* [PROVIDED ENTRIES]
== == ==

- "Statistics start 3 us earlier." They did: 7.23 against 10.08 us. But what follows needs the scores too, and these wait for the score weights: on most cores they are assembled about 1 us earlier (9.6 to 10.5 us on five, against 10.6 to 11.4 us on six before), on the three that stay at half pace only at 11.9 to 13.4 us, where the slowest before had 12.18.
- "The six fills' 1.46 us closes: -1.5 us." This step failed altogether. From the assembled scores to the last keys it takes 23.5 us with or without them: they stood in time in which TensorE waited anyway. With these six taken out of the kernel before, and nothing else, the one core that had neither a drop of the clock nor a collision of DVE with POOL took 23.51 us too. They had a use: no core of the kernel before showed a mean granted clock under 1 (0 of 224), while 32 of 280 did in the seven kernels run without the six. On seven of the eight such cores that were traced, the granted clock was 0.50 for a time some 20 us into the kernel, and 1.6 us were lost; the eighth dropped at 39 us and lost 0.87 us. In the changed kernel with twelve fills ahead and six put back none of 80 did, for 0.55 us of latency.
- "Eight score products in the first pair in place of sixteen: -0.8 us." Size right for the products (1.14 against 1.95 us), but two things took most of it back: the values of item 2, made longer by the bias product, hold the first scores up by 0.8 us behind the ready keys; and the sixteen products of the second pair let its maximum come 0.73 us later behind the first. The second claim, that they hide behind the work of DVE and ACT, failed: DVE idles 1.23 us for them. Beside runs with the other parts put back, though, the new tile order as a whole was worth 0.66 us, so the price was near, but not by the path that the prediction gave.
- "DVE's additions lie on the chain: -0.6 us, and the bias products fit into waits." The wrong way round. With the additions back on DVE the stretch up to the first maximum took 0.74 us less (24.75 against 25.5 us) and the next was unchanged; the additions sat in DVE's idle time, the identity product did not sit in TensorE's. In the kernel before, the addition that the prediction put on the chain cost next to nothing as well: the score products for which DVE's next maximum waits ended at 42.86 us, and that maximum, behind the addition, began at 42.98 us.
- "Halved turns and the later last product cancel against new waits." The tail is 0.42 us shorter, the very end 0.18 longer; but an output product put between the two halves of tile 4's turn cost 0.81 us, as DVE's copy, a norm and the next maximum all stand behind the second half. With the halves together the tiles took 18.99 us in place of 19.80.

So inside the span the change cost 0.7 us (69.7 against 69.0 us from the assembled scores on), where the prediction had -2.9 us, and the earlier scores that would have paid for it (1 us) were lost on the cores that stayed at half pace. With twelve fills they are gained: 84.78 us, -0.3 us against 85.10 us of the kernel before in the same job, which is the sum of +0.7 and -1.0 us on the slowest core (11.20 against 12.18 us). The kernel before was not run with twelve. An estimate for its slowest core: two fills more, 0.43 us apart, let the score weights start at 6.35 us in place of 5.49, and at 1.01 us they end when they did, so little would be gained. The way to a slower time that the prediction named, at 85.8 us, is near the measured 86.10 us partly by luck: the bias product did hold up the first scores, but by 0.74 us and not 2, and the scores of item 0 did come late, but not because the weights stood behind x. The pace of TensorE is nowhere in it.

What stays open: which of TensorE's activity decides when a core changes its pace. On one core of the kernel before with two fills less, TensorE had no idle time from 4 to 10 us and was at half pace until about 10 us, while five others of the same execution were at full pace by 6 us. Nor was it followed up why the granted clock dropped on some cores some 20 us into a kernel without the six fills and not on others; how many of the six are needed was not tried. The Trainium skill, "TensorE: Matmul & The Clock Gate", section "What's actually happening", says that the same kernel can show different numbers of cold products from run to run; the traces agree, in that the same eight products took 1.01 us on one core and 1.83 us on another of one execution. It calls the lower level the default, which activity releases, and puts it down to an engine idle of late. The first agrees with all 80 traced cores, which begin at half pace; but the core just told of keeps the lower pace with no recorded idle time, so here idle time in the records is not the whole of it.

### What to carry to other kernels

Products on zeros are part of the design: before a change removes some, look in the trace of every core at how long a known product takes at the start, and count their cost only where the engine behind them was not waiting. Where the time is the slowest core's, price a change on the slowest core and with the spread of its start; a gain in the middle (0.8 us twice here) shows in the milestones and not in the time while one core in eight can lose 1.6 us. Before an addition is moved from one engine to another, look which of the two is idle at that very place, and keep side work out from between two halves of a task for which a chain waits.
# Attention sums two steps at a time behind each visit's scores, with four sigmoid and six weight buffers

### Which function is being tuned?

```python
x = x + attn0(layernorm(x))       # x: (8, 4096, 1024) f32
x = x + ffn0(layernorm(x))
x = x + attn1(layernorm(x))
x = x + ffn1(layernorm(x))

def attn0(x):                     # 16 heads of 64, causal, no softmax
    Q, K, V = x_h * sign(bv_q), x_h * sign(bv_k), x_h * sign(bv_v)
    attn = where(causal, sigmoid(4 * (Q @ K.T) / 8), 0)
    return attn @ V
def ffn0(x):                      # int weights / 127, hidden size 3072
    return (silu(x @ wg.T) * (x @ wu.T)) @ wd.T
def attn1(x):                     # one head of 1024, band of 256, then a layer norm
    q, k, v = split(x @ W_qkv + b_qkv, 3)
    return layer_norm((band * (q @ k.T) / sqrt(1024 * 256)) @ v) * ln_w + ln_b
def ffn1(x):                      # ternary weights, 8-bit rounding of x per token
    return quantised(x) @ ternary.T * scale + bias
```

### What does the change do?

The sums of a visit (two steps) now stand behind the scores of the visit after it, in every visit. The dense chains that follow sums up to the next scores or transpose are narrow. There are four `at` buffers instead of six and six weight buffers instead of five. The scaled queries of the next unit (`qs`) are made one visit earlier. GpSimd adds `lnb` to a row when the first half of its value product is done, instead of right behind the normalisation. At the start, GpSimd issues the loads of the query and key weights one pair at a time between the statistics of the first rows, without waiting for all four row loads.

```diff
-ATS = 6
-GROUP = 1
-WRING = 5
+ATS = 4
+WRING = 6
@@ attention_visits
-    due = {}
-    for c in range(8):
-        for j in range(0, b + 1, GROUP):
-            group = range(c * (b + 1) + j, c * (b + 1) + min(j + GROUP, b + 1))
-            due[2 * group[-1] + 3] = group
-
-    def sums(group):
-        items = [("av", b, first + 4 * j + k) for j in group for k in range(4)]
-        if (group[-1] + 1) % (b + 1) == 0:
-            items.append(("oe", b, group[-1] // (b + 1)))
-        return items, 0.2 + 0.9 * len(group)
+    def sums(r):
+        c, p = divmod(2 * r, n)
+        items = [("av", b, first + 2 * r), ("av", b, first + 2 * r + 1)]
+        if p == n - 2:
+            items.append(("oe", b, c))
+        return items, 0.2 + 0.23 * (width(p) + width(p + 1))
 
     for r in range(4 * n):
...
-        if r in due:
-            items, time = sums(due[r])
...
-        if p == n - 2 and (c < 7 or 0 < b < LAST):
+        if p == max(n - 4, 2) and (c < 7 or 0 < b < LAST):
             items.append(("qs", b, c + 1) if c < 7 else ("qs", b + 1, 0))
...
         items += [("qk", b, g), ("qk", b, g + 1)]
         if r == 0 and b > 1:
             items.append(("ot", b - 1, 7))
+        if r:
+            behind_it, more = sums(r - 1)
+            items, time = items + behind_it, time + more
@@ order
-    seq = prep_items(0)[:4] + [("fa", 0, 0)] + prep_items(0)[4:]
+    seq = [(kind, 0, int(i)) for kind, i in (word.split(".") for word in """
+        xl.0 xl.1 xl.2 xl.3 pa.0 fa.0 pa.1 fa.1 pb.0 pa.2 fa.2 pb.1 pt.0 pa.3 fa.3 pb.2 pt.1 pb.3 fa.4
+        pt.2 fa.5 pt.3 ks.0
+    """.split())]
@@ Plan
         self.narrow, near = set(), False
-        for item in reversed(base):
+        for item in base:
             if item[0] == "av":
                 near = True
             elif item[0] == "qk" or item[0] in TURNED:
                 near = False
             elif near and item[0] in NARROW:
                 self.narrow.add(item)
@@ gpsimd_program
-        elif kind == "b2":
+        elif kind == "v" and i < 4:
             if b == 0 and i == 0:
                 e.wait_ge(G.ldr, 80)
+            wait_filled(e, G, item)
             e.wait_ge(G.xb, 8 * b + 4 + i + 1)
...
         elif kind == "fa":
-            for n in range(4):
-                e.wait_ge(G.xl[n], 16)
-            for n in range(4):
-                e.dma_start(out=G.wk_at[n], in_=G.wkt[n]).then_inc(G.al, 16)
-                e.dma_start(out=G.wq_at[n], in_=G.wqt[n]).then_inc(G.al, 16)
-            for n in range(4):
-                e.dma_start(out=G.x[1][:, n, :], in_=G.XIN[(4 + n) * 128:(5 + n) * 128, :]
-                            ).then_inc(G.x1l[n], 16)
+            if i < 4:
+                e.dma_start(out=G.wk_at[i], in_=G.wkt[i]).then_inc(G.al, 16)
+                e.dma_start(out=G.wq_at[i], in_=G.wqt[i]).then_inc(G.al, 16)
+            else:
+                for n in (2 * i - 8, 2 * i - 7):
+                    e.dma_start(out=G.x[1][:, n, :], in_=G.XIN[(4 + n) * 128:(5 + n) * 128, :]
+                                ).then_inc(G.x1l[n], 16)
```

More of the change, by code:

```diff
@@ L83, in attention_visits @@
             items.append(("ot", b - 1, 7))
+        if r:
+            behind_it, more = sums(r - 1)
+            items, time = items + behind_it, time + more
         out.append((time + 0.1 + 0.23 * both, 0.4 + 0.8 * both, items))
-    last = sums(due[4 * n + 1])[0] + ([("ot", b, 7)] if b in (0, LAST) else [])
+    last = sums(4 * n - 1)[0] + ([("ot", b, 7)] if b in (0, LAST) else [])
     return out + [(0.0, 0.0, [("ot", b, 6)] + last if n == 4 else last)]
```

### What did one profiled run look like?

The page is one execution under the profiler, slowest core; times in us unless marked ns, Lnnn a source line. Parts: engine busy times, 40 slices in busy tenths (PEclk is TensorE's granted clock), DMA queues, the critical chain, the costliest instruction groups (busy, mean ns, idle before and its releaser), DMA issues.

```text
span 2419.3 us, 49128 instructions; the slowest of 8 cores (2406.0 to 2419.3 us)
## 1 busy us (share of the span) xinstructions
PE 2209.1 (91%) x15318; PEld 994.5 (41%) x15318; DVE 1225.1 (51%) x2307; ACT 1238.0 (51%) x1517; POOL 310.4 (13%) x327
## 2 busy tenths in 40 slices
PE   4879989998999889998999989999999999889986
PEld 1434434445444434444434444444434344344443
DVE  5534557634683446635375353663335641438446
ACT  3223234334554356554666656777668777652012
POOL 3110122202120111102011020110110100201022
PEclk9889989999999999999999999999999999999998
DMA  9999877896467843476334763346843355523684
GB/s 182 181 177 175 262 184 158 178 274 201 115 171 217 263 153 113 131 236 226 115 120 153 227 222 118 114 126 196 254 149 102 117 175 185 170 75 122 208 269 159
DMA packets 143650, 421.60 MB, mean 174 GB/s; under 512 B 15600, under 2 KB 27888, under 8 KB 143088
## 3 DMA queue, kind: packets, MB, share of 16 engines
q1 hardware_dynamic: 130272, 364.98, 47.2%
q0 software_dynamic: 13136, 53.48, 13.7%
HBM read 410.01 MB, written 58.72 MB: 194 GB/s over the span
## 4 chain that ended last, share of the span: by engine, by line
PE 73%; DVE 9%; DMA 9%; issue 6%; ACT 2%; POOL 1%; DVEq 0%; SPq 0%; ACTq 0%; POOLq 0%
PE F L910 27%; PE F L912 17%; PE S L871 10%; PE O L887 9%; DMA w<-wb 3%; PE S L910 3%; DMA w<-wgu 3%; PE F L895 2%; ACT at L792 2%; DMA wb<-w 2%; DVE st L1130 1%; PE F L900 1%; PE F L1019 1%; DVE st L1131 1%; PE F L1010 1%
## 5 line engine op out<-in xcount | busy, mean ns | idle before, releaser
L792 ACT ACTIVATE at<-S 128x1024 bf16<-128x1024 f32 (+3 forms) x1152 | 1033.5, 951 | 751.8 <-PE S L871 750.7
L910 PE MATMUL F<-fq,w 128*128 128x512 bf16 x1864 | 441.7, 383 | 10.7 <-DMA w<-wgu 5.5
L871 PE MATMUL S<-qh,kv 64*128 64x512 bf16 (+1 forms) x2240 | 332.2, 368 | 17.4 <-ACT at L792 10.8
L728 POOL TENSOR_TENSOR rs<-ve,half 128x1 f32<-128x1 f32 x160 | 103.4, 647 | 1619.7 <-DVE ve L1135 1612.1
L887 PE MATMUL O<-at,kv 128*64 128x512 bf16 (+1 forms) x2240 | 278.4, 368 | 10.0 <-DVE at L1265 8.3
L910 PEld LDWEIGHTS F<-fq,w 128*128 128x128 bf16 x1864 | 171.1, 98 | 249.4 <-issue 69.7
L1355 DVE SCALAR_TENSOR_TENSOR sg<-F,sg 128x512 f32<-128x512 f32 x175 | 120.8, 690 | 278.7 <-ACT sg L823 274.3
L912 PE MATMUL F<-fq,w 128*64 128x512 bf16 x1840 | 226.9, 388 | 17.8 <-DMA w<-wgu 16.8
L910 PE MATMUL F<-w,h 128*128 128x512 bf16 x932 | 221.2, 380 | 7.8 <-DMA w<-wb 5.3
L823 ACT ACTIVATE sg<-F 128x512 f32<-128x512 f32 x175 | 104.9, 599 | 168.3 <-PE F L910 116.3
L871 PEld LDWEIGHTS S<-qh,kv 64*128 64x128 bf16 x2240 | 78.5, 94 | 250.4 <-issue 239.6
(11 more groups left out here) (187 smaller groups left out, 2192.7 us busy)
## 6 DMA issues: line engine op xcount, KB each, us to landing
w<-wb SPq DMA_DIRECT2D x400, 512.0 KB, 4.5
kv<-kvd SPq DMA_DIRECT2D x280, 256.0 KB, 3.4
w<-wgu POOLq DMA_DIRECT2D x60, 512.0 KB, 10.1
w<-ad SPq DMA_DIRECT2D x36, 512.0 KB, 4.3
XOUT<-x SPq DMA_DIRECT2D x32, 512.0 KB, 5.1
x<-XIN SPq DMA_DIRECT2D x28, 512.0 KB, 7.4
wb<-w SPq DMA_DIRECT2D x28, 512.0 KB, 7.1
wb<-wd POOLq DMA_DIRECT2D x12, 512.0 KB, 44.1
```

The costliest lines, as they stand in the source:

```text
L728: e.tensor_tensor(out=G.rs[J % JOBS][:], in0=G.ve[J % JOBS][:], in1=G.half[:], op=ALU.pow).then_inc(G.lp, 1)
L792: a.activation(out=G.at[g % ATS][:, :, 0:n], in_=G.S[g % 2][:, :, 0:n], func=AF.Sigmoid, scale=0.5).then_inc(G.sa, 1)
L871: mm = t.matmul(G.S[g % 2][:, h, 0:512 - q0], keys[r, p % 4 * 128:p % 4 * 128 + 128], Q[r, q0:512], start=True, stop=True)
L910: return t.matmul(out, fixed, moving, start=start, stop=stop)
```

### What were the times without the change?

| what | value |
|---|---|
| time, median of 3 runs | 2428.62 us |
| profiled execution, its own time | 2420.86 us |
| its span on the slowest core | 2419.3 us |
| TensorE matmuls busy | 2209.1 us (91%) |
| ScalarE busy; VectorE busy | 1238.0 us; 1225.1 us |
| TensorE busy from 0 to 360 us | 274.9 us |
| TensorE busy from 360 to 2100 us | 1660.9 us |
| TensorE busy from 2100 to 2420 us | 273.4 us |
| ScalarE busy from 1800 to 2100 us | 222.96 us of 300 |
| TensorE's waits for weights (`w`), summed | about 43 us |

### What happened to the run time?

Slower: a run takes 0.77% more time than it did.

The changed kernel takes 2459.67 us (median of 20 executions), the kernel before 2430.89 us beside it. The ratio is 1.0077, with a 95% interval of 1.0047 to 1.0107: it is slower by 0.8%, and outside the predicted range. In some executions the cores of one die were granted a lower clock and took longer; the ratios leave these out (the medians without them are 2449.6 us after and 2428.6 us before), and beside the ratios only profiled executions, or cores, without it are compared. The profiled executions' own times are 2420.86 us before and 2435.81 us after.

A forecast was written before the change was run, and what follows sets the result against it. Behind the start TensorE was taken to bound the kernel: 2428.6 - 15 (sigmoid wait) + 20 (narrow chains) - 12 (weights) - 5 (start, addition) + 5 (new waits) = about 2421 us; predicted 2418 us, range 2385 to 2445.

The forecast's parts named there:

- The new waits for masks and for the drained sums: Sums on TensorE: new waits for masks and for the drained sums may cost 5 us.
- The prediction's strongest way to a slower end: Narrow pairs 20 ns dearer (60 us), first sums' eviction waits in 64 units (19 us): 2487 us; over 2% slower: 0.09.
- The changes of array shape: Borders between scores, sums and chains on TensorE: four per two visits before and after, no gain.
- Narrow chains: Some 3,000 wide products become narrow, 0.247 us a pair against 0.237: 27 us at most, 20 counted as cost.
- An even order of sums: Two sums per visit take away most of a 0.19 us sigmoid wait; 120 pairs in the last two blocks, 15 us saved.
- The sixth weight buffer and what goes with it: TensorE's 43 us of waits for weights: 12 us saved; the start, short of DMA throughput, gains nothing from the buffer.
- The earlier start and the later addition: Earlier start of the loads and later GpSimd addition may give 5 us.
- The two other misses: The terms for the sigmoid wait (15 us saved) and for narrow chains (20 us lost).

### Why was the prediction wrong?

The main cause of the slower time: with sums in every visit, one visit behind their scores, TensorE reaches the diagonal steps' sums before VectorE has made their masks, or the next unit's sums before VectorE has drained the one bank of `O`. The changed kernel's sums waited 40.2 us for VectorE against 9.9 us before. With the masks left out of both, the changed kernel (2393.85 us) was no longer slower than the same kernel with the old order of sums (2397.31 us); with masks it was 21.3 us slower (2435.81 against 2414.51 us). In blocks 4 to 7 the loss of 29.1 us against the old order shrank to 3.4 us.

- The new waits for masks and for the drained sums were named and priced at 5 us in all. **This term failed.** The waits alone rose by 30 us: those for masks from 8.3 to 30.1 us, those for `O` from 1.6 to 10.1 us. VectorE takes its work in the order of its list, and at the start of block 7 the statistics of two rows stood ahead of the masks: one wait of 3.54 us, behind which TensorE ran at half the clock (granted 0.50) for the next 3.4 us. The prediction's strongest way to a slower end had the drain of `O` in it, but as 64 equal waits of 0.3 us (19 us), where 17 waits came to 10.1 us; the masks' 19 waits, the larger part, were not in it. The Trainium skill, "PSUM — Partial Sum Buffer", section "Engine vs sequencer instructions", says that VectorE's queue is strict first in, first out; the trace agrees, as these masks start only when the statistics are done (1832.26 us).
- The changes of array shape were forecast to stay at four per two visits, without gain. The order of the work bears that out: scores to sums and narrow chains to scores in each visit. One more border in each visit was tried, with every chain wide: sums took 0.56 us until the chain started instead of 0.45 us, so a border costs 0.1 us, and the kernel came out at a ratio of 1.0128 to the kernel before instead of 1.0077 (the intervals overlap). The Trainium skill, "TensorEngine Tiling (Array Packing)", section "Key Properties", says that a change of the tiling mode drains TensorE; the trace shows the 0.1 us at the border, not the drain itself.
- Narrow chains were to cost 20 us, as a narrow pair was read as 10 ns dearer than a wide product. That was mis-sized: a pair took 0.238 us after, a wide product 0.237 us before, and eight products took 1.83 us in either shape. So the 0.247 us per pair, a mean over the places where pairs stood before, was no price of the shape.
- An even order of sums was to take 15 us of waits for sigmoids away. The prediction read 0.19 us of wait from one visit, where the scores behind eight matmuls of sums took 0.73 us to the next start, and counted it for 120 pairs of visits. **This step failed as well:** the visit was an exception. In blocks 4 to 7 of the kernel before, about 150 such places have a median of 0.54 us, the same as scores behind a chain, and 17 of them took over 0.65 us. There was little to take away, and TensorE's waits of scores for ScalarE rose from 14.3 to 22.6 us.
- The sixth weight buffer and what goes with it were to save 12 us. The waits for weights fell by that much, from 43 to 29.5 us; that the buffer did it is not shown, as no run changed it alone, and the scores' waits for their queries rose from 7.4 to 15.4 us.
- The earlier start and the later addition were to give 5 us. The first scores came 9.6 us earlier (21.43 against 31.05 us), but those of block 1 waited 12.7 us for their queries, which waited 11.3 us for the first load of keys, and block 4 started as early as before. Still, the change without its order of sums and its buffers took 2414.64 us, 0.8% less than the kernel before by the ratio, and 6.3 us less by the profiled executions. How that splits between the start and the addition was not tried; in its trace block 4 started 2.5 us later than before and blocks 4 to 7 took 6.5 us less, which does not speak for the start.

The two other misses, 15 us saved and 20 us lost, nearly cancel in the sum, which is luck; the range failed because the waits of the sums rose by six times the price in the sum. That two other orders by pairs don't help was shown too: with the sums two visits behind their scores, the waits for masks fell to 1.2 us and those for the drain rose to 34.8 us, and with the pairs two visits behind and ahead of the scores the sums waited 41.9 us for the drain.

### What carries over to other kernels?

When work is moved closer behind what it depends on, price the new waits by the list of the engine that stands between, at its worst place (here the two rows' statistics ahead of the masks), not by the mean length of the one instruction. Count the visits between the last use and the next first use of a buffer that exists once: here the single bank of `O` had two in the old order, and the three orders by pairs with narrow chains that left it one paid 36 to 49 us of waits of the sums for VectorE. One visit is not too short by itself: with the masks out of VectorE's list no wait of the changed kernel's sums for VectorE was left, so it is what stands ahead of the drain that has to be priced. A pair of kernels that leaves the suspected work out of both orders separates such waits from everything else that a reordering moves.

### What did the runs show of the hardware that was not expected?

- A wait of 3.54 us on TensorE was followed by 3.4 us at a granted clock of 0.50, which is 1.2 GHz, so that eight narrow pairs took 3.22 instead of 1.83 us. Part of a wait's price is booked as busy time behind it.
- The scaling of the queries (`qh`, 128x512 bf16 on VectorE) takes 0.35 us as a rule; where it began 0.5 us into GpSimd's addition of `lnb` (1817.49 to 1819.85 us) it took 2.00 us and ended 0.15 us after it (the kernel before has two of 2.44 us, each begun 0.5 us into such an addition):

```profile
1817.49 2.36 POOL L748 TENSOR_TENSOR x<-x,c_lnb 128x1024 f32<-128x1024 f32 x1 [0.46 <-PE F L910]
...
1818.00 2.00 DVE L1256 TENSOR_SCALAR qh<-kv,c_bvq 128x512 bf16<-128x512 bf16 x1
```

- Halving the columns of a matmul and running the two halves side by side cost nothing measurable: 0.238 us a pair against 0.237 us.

== == ==

* [TO DO]
Return, line for line and unchanged, the data from its first line through the line containing "us of latency.".

* [ANSWER FOR THE TASK]
- "Statistics start 3 us earlier." They did: 7.23 against 10.08 us. But what follows needs the scores too, and these wait for the score weights: on most cores they are assembled about 1 us earlier (9.6 to 10.5 us on five, against 10.6 to 11.4 us on six before), on the three that stay at half pace only at 11.9 to 13.4 us, where the slowest before had 12.18.
- "The six fills' 1.46 us closes: -1.5 us." This step failed altogether. From the assembled scores to the last keys it takes 23.5 us with or without them: they stood in time in which TensorE waited anyway. With these six taken out of the kernel before, and nothing else, the one core that had neither a drop of the clock nor a collision of DVE with POOL took 23.51 us too. They had a use: no core of the kernel before showed a mean granted clock under 1 (0 of 224), while 32 of 280 did in the seven kernels run without the six. On seven of the eight such cores that were traced, the granted clock was 0.50 for a time some 20 us into the kernel, and 1.6 us were lost; the eighth dropped at 39 us and lost 0.87 us. In the changed kernel with twelve fills ahead and six put back none of 80 did, for 0.55 us of latency.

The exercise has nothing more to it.